▸ **What this task involves**:
Nothing in the records may be altered, so transcribe them exactly.

#### Supplied information ####

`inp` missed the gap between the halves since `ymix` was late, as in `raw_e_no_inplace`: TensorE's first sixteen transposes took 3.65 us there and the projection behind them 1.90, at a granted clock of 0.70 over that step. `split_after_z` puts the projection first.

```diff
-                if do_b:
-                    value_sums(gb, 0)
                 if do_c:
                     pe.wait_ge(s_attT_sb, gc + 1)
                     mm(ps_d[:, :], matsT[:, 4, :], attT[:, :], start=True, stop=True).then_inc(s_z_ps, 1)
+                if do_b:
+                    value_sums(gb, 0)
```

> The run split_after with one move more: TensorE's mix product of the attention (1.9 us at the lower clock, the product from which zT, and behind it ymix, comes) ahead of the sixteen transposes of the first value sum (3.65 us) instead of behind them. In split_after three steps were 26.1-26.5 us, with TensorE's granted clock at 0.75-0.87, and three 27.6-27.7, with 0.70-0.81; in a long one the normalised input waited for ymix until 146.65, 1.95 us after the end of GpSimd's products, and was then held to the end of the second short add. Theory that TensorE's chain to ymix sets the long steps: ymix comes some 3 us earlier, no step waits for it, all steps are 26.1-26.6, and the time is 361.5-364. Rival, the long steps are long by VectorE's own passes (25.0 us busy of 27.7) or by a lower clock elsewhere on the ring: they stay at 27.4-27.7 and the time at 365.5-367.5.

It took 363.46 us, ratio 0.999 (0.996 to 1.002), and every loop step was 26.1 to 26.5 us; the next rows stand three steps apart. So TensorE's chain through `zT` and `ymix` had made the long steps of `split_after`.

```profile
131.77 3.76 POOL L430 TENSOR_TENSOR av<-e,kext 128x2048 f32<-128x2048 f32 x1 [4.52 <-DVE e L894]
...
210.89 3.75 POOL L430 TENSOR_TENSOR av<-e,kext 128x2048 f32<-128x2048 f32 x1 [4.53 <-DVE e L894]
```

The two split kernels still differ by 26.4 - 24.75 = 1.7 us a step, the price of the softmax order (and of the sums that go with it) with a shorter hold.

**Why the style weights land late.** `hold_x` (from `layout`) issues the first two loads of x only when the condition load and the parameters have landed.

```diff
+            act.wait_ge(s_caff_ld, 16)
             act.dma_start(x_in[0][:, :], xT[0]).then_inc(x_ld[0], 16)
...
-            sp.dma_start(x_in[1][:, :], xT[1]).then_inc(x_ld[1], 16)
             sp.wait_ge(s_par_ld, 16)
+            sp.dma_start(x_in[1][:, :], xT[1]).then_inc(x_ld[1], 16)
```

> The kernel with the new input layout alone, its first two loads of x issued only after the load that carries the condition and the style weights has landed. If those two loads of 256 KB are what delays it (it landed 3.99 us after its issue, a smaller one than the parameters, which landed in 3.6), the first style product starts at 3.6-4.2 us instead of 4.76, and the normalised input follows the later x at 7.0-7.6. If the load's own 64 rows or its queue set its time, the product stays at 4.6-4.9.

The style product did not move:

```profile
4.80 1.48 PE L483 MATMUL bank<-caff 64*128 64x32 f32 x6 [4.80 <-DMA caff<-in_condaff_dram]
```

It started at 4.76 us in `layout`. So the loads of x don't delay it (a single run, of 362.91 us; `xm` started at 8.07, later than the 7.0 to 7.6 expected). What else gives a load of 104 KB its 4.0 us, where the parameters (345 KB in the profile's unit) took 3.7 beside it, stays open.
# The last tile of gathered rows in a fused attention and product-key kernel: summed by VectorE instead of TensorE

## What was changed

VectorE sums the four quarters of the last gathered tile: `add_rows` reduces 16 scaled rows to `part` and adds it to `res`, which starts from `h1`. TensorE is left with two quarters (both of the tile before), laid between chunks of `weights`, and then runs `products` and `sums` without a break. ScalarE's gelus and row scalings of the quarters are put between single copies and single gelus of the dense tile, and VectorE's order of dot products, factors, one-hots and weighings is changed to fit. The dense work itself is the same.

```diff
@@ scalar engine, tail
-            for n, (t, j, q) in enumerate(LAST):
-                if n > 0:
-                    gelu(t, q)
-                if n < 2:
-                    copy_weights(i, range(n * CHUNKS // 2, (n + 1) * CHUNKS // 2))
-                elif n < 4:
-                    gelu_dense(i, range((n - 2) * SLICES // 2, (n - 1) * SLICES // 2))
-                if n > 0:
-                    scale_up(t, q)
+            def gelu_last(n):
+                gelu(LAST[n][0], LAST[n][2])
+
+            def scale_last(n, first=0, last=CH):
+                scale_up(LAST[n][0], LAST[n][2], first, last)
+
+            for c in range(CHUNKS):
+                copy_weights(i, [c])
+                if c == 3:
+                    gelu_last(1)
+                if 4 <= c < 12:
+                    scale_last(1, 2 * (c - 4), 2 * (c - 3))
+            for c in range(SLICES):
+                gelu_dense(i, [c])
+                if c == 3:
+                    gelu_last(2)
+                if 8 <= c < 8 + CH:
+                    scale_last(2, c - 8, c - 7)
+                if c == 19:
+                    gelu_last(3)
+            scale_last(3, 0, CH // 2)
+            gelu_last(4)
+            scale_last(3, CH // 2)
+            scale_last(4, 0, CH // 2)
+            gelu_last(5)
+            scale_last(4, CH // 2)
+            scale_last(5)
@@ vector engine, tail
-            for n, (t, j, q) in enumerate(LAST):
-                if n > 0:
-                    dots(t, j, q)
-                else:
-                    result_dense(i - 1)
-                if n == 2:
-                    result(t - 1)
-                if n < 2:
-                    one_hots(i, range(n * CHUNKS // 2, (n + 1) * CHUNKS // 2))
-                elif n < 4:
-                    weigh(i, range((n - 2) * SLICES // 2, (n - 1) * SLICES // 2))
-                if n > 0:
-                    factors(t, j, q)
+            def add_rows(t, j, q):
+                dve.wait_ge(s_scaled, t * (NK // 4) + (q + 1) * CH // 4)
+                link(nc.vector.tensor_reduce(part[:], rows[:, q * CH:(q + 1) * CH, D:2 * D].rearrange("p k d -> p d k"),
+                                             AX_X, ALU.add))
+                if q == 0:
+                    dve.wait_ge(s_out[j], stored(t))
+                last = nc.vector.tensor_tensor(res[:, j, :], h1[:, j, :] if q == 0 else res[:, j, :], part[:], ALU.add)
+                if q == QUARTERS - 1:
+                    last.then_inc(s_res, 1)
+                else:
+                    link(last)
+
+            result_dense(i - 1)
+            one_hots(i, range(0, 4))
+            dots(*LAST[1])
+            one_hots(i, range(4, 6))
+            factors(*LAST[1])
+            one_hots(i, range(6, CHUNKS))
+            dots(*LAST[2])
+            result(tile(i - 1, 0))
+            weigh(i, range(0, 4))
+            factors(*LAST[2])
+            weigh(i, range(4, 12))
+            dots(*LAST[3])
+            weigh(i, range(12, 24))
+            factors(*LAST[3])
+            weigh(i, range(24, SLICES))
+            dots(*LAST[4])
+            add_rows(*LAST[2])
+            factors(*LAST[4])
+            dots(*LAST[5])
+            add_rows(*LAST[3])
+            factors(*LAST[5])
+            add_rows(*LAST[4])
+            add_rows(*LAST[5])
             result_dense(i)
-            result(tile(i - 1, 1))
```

####

▸ **Answer to this exercise**:
`inp` missed the gap between the halves since `ymix` was late, as in `raw_e_no_inplace`: TensorE's first sixteen transposes took 3.65 us there and the projection behind them 1.90, at a granted clock of 0.70 over that step. `split_after_z` puts the projection first.

```diff
-                if do_b:
-                    value_sums(gb, 0)
                 if do_c:
                     pe.wait_ge(s_attT_sb, gc + 1)
                     mm(ps_d[:, :], matsT[:, 4, :], attT[:, :], start=True, stop=True).then_inc(s_z_ps, 1)
+                if do_b:
+                    value_sums(gb, 0)
```

> The run split_after with one move more: TensorE's mix product of the attention (1.9 us at the lower clock, the product from which zT, and behind it ymix, comes) ahead of the sixteen transposes of the first value sum (3.65 us) instead of behind them. In split_after three steps were 26.1-26.5 us, with TensorE's granted clock at 0.75-0.87, and three 27.6-27.7, with 0.70-0.81; in a long one the normalised input waited for ymix until 146.65, 1.95 us after the end of GpSimd's products, and was then held to the end of the second short add. Theory that TensorE's chain to ymix sets the long steps: ymix comes some 3 us earlier, no step waits for it, all steps are 26.1-26.6, and the time is 361.5-364. Rival, the long steps are long by VectorE's own passes (25.0 us busy of 27.7) or by a lower clock elsewhere on the ring: they stay at 27.4-27.7 and the time at 365.5-367.5.

It took 363.46 us, ratio 0.999 (0.996 to 1.002), and every loop step was 26.1 to 26.5 us; the next rows stand three steps apart. So TensorE's chain through `zT` and `ymix` had made the long steps of `split_after`.

```profile
131.77 3.76 POOL L430 TENSOR_TENSOR av<-e,kext 128x2048 f32<-128x2048 f32 x1 [4.52 <-DVE e L894]
...
210.89 3.75 POOL L430 TENSOR_TENSOR av<-e,kext 128x2048 f32<-128x2048 f32 x1 [4.53 <-DVE e L894]
```

The two split kernels still differ by 26.4 - 24.75 = 1.7 us a step, the price of the softmax order (and of the sums that go with it) with a shorter hold.

**Why the style weights land late.** `hold_x` (from `layout`) issues the first two loads of x only when the condition load and the parameters have landed.

```diff
+            act.wait_ge(s_caff_ld, 16)
             act.dma_start(x_in[0][:, :], xT[0]).then_inc(x_ld[0], 16)
...
-            sp.dma_start(x_in[1][:, :], xT[1]).then_inc(x_ld[1], 16)
             sp.wait_ge(s_par_ld, 16)
+            sp.dma_start(x_in[1][:, :], xT[1]).then_inc(x_ld[1], 16)
```

> The kernel with the new input layout alone, its first two loads of x issued only after the load that carries the condition and the style weights has landed. If those two loads of 256 KB are what delays it (it landed 3.99 us after its issue, a smaller one than the parameters, which landed in 3.6), the first style product starts at 3.6-4.2 us instead of 4.76, and the normalised input follows the later x at 7.0-7.6. If the load's own 64 rows or its queue set its time, the product stays at 4.6-4.9.

The style product did not move:

```profile
4.80 1.48 PE L483 MATMUL bank<-caff 64*128 64x32 f32 x6 [4.80 <-DMA caff<-in_condaff_dram]
```

It started at 4.76 us in `layout`. So the loads of x don't delay it (a single run, of 362.91 us; `xm` started at 8.07, later than the 7.0 to 7.6 expected). What else gives a load of 104 KB its 4.0 us, where the parameters (345 KB in the profile's unit) took 3.7 beside it, stays open.
# The last tile of gathered rows in a fused attention and product-key kernel: summed by VectorE instead of TensorE

## What was changed

VectorE sums the four quarters of the last gathered tile: `add_rows` reduces 16 scaled rows to `part` and adds it to `res`, which starts from `h1`. TensorE is left with two quarters (both of the tile before), laid between chunks of `weights`, and then runs `products` and `sums` without a break. ScalarE's gelus and row scalings of the quarters are put between single copies and single gelus of the dense tile, and VectorE's order of dot products, factors, one-hots and weighings is changed to fit. The dense work itself is the same.

```diff
@@ scalar engine, tail
-            for n, (t, j, q) in enumerate(LAST):
-                if n > 0:
-                    gelu(t, q)
-                if n < 2:
-                    copy_weights(i, range(n * CHUNKS // 2, (n + 1) * CHUNKS // 2))
-                elif n < 4:
-                    gelu_dense(i, range((n - 2) * SLICES // 2, (n - 1) * SLICES // 2))
-                if n > 0:
-                    scale_up(t, q)
+            def gelu_last(n):
+                gelu(LAST[n][0], LAST[n][2])
+
+            def scale_last(n, first=0, last=CH):
+                scale_up(LAST[n][0], LAST[n][2], first, last)
+
+            for c in range(CHUNKS):
+                copy_weights(i, [c])
+                if c == 3:
+                    gelu_last(1)
+                if 4 <= c < 12:
+                    scale_last(1, 2 * (c - 4), 2 * (c - 3))
+            for c in range(SLICES):
+                gelu_dense(i, [c])
+                if c == 3:
+                    gelu_last(2)
+                if 8 <= c < 8 + CH:
+                    scale_last(2, c - 8, c - 7)
+                if c == 19:
+                    gelu_last(3)
+            scale_last(3, 0, CH // 2)
+            gelu_last(4)
+            scale_last(3, CH // 2)
+            scale_last(4, 0, CH // 2)
+            gelu_last(5)
+            scale_last(4, CH // 2)
+            scale_last(5)
@@ vector engine, tail
-            for n, (t, j, q) in enumerate(LAST):
-                if n > 0:
-                    dots(t, j, q)
-                else:
-                    result_dense(i - 1)
-                if n == 2:
-                    result(t - 1)
-                if n < 2:
-                    one_hots(i, range(n * CHUNKS // 2, (n + 1) * CHUNKS // 2))
-                elif n < 4:
-                    weigh(i, range((n - 2) * SLICES // 2, (n - 1) * SLICES // 2))
-                if n > 0:
-                    factors(t, j, q)
+            def add_rows(t, j, q):
+                dve.wait_ge(s_scaled, t * (NK // 4) + (q + 1) * CH // 4)
+                link(nc.vector.tensor_reduce(part[:], rows[:, q * CH:(q + 1) * CH, D:2 * D].rearrange("p k d -> p d k"),
+                                             AX_X, ALU.add))
+                if q == 0:
+                    dve.wait_ge(s_out[j], stored(t))
+                last = nc.vector.tensor_tensor(res[:, j, :], h1[:, j, :] if q == 0 else res[:, j, :], part[:], ALU.add)
+                if q == QUARTERS - 1:
+                    last.then_inc(s_res, 1)
+                else:
+                    link(last)
+
+            result_dense(i - 1)
+            one_hots(i, range(0, 4))
+            dots(*LAST[1])
+            one_hots(i, range(4, 6))
+            factors(*LAST[1])
+            one_hots(i, range(6, CHUNKS))
+            dots(*LAST[2])
+            result(tile(i - 1, 0))
+            weigh(i, range(0, 4))
+            factors(*LAST[2])
+            weigh(i, range(4, 12))
+            dots(*LAST[3])
+            weigh(i, range(12, 24))
+            factors(*LAST[3])
+            weigh(i, range(24, SLICES))
+            dots(*LAST[4])
+            add_rows(*LAST[2])
+            factors(*LAST[4])
+            dots(*LAST[5])
+            add_rows(*LAST[3])
+            factors(*LAST[5])
+            add_rows(*LAST[4])
+            add_rows(*LAST[5])
             result_dense(i)
-            result(tile(i - 1, 1))
```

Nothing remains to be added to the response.